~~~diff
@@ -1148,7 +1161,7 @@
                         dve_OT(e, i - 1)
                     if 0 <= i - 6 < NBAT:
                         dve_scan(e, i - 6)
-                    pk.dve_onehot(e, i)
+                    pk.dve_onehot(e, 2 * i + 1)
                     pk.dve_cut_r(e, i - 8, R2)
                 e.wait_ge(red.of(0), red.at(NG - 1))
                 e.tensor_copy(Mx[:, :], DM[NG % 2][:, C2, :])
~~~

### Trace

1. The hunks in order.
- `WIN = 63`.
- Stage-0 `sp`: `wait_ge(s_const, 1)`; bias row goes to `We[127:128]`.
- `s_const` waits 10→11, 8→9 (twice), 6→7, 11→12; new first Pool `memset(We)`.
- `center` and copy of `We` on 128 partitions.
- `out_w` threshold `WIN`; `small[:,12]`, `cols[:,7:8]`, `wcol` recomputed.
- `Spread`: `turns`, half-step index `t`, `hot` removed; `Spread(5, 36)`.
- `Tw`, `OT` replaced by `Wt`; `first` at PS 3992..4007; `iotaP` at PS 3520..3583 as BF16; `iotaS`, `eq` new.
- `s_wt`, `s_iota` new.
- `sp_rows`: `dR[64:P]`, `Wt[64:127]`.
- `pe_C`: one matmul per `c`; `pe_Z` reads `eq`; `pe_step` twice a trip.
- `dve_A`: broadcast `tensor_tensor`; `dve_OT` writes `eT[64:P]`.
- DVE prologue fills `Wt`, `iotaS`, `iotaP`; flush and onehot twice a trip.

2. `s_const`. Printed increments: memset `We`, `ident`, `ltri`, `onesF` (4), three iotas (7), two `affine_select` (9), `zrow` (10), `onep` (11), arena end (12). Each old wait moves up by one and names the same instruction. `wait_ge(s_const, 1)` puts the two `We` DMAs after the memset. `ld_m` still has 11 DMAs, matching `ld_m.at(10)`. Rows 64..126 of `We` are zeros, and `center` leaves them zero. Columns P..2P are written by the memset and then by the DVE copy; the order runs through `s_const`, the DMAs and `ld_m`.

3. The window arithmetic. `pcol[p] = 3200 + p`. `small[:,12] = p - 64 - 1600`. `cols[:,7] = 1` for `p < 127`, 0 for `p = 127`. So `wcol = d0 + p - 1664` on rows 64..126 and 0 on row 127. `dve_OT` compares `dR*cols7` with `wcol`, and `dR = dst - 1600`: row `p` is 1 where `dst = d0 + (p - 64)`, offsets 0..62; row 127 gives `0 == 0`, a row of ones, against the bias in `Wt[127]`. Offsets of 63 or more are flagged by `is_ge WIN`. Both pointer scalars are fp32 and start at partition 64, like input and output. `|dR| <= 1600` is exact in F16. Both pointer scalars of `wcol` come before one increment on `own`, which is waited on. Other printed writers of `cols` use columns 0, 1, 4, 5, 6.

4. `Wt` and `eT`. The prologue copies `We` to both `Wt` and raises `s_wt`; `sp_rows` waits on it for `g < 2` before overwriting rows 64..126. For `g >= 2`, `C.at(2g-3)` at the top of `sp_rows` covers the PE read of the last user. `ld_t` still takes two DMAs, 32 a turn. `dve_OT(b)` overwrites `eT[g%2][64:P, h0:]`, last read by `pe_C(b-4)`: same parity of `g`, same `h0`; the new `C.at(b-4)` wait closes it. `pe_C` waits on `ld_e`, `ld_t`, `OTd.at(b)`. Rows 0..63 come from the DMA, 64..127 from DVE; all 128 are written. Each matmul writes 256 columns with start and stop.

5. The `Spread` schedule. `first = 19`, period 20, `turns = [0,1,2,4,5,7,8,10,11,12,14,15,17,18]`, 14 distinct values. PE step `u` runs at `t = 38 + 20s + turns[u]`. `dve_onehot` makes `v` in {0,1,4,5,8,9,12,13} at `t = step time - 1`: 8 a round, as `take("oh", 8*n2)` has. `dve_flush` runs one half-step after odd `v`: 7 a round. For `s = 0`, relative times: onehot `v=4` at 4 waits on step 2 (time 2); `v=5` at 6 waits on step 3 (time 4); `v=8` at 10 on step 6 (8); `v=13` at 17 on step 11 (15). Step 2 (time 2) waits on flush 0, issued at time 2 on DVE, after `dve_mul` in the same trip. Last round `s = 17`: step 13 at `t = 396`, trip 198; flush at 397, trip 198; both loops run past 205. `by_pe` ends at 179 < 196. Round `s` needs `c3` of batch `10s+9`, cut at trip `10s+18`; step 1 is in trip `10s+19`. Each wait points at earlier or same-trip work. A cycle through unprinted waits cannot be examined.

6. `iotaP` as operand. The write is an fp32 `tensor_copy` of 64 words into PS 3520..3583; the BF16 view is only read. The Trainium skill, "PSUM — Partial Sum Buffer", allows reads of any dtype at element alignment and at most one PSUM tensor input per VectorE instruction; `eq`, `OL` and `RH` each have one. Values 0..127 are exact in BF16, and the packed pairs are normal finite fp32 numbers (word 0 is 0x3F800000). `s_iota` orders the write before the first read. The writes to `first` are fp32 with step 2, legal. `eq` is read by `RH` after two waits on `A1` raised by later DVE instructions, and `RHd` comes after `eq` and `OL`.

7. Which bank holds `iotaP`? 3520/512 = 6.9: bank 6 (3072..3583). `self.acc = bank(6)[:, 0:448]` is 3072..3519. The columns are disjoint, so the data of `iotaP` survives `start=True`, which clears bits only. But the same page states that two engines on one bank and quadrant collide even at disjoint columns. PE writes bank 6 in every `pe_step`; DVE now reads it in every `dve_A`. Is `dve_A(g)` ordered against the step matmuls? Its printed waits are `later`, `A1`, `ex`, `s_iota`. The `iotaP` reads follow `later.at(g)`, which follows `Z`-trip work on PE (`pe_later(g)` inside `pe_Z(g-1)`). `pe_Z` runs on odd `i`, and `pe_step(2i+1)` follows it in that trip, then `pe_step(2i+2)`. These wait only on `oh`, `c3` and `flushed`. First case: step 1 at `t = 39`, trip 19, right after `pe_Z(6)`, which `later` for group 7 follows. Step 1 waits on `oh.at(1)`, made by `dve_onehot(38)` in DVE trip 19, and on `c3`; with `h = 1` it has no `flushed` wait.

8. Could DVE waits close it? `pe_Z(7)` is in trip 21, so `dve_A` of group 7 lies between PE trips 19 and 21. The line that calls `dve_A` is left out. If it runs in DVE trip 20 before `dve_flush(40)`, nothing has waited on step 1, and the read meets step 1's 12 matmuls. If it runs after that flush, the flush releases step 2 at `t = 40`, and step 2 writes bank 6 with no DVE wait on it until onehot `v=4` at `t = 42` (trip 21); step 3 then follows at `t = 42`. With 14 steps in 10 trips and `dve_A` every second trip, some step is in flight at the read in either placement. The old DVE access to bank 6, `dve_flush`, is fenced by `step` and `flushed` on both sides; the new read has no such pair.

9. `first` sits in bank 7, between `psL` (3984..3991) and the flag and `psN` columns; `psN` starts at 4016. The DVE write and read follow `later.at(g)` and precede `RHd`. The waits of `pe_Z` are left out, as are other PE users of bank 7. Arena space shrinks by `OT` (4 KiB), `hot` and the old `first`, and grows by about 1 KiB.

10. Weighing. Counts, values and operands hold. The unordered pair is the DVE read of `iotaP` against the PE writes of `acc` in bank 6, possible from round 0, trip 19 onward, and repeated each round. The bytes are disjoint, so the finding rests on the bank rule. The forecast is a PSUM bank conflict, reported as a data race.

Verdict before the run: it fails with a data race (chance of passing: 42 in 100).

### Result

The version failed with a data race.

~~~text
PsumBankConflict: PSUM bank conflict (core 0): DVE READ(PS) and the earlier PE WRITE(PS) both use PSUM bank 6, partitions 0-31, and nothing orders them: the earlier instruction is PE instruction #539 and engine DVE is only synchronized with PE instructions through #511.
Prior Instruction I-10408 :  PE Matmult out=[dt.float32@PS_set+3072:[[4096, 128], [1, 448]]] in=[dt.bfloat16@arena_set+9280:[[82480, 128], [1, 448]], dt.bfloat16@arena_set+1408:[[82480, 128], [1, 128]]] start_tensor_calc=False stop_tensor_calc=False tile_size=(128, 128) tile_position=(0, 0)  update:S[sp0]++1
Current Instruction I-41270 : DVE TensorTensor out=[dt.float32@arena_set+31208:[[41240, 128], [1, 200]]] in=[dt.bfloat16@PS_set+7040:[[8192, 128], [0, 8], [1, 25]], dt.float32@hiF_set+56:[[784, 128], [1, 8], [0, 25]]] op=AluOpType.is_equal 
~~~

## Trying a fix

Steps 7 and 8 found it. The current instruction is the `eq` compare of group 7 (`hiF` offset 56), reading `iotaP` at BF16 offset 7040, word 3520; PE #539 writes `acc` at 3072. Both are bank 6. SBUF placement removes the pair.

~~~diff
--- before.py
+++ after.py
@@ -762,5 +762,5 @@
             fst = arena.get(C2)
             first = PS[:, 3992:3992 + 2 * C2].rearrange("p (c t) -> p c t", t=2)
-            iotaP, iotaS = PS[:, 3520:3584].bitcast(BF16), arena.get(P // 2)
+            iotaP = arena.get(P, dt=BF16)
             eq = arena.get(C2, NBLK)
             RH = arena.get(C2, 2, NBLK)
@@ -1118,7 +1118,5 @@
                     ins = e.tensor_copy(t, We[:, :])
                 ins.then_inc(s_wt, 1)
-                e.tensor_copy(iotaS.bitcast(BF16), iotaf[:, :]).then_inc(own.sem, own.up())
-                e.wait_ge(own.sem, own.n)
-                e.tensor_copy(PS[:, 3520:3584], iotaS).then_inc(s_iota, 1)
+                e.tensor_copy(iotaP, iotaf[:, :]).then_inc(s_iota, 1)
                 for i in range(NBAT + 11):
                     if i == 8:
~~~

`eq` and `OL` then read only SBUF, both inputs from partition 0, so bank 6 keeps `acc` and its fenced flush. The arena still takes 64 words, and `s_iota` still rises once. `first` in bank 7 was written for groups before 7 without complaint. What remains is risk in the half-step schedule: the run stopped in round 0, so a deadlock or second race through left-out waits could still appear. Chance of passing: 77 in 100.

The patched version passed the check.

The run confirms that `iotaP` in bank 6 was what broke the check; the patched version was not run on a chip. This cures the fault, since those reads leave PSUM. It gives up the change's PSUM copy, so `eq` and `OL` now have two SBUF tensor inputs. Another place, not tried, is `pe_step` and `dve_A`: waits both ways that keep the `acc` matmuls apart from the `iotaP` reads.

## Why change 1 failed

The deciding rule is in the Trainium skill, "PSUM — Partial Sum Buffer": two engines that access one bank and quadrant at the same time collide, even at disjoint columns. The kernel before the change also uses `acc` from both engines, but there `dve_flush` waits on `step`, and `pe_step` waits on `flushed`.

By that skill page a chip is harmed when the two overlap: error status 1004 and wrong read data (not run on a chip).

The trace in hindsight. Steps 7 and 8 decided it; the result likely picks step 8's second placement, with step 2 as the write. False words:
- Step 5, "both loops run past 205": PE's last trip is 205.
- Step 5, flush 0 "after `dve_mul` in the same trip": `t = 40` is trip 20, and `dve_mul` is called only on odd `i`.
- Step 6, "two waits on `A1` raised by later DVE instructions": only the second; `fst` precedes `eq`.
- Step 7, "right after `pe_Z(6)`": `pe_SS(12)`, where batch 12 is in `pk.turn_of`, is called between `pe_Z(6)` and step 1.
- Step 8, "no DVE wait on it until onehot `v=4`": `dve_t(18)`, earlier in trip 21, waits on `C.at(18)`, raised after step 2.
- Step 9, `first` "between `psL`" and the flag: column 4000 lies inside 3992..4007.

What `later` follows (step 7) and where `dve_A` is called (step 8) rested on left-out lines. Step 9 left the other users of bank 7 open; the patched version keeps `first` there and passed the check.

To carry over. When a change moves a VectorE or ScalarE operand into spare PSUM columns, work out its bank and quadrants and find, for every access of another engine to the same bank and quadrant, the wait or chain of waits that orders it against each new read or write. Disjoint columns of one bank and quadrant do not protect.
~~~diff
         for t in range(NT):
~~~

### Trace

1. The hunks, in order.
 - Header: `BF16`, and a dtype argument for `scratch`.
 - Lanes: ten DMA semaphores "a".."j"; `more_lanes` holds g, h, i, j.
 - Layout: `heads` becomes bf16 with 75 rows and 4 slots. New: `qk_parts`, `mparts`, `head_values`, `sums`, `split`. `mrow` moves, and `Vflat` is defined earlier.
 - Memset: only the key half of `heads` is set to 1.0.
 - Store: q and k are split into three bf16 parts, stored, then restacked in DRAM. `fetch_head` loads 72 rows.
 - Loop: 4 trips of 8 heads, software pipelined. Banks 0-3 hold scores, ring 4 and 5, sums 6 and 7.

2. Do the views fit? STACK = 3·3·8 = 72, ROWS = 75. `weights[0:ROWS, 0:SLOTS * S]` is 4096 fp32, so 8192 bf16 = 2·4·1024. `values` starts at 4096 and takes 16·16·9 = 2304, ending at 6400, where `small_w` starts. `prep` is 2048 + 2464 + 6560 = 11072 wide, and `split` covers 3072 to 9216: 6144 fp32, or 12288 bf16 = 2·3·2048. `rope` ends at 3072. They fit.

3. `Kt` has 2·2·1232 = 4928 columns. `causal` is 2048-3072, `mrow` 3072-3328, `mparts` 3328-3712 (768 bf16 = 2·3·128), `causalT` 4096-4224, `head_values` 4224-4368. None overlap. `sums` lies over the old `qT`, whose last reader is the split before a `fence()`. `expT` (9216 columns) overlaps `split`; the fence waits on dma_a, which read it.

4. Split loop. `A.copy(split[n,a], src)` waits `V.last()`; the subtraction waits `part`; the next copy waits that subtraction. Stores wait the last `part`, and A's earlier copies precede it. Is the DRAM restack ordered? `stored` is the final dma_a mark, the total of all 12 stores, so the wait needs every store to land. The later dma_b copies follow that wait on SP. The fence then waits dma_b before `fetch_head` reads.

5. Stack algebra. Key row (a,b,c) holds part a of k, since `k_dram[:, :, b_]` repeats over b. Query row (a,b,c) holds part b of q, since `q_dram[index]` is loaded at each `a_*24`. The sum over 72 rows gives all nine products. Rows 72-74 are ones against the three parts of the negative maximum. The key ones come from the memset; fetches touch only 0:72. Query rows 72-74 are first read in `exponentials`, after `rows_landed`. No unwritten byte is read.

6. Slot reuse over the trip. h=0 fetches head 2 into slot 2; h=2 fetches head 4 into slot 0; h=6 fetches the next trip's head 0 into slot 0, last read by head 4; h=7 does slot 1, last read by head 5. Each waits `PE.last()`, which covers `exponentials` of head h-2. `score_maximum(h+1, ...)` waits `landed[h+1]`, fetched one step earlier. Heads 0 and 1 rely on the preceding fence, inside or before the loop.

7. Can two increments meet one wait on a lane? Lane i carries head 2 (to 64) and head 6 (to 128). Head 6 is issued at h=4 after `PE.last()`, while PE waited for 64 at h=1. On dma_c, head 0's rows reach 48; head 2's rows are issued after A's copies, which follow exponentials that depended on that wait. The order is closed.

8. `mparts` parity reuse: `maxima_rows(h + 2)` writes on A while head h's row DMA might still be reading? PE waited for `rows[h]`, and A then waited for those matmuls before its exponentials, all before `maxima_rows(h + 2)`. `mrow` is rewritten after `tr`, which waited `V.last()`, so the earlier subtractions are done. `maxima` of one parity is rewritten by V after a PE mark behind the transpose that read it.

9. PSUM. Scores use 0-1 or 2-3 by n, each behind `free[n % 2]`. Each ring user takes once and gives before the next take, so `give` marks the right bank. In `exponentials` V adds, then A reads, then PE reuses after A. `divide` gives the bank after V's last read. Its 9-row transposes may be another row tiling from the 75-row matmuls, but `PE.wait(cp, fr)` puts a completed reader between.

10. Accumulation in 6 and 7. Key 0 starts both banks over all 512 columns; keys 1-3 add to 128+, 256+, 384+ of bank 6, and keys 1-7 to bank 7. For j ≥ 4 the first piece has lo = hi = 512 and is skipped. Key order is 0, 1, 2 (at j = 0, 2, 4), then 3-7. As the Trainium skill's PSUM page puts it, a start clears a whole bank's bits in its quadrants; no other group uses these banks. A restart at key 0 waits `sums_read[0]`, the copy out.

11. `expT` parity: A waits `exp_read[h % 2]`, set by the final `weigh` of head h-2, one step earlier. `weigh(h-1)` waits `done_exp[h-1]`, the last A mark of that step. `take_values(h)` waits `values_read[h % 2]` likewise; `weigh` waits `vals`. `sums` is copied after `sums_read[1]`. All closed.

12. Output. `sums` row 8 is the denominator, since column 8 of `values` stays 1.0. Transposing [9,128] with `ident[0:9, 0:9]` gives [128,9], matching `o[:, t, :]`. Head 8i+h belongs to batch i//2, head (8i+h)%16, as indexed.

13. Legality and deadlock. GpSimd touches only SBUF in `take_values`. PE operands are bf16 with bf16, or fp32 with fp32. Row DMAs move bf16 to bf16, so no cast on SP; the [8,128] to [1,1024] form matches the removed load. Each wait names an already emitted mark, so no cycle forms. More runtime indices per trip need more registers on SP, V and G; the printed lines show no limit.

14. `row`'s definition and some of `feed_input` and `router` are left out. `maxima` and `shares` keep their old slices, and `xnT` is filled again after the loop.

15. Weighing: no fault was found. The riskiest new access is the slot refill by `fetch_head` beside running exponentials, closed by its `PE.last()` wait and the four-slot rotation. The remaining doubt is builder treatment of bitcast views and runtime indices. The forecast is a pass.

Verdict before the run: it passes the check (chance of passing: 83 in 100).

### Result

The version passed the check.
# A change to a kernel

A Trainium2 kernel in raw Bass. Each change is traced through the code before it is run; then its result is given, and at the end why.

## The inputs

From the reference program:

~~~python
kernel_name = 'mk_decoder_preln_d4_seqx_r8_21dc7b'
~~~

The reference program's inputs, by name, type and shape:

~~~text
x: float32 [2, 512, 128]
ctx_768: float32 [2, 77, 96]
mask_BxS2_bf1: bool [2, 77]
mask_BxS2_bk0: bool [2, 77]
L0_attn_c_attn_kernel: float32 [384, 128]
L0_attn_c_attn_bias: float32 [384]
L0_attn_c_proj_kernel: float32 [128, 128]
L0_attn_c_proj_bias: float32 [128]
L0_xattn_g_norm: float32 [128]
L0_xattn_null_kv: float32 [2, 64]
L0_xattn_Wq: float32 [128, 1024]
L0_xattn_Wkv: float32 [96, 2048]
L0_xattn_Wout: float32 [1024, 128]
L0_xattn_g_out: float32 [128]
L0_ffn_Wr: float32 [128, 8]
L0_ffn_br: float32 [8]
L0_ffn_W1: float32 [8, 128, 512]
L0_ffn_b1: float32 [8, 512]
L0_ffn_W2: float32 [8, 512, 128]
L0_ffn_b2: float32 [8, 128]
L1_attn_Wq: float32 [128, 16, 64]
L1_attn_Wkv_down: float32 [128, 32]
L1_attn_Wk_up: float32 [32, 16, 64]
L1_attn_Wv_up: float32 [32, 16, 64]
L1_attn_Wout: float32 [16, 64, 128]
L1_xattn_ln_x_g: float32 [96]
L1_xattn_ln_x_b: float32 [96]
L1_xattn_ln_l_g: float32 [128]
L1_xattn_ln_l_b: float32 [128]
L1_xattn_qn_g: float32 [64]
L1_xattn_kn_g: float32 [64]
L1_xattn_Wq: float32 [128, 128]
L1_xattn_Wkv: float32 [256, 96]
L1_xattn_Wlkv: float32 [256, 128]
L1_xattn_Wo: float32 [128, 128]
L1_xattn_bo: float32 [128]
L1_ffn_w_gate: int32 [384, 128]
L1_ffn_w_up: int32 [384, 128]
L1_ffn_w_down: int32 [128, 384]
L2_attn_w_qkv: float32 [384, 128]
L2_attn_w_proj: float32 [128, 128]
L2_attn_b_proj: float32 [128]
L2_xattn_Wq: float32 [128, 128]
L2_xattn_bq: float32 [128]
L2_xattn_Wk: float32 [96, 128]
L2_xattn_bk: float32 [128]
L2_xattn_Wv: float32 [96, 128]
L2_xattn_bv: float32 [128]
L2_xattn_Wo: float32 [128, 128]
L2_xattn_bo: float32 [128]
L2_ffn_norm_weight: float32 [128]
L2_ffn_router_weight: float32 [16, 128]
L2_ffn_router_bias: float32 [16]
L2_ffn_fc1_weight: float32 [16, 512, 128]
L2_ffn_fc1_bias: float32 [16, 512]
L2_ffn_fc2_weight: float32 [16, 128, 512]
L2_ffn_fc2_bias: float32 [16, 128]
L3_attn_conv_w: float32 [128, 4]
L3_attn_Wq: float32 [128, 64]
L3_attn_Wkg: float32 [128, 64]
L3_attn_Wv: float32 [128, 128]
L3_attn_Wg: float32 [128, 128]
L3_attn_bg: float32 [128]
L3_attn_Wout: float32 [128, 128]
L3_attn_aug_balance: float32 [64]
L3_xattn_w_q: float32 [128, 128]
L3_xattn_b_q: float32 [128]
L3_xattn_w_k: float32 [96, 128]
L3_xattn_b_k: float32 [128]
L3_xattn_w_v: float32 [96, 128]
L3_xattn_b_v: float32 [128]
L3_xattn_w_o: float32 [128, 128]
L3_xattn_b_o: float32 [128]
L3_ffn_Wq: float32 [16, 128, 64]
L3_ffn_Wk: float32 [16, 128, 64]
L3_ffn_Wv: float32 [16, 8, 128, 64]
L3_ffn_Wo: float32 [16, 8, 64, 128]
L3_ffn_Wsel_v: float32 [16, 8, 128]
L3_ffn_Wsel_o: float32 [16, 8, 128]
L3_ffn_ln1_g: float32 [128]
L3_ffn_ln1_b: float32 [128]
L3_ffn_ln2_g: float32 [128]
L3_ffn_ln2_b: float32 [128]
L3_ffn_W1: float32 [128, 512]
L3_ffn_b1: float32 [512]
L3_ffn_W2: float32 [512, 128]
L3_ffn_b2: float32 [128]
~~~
-.-.-
▶ _WHAT TO WORK ON_
Begin with the line that has "as operand. The" in the listing above and end after the line that has "7. Which bank"; output those lines exactly.

▶ _RESPONSE TO THIS EXERCISE_
6. `iotaP` as operand. The write is an fp32 `tensor_copy` of 64 words into PS 3520..3583; the BF16 view is only read. The Trainium skill, "PSUM — Partial Sum Buffer", allows reads of any dtype at element alignment and at most one PSUM tensor input per VectorE instruction; `eq`, `OL` and `RH` each have one. Values 0..127 are exact in BF16, and the packed pairs are normal finite fp32 numbers (word 0 is 0x3F800000). `s_iota` orders the write before the first read. The writes to `first` are fp32 with step 2, legal. `eq` is read by `RH` after two waits on `A1` raised by later DVE instructions, and `RHd` comes after `eq` and `OL`.

7. Which bank holds `iotaP`? 3520/512 = 6.9: bank 6 (3072..3583). `self.acc = bank(6)[:, 0:448]` is 3072..3519. The columns are disjoint, so the data of `iotaP` survives `start=True`, which clears bits only. But the same page states that two engines on one bank and quadrant collide even at disjoint columns. PE writes bank 6 in every `pe_step`; DVE now reads it in every `dve_A`. Is `dve_A(g)` ordered against the step matmuls? Its printed waits are `later`, `A1`, `ex`, `s_iota`. The `iotaP` reads follow `later.at(g)`, which follows `Z`-trip work on PE (`pe_later(g)` inside `pe_Z(g-1)`). `pe_Z` runs on odd `i`, and `pe_step(2i+1)` follows it in that trip, then `pe_step(2i+2)`. These wait only on `oh`, `c3` and `flushed`. First case: step 1 at `t = 39`, trip 19, right after `pe_Z(6)`, which `later` for group 7 follows. Step 1 waits on `oh.at(1)`, made by `dve_onehot(38)` in DVE trip 19, and on `c3`; with `h = 1` it has no `flushed` wait.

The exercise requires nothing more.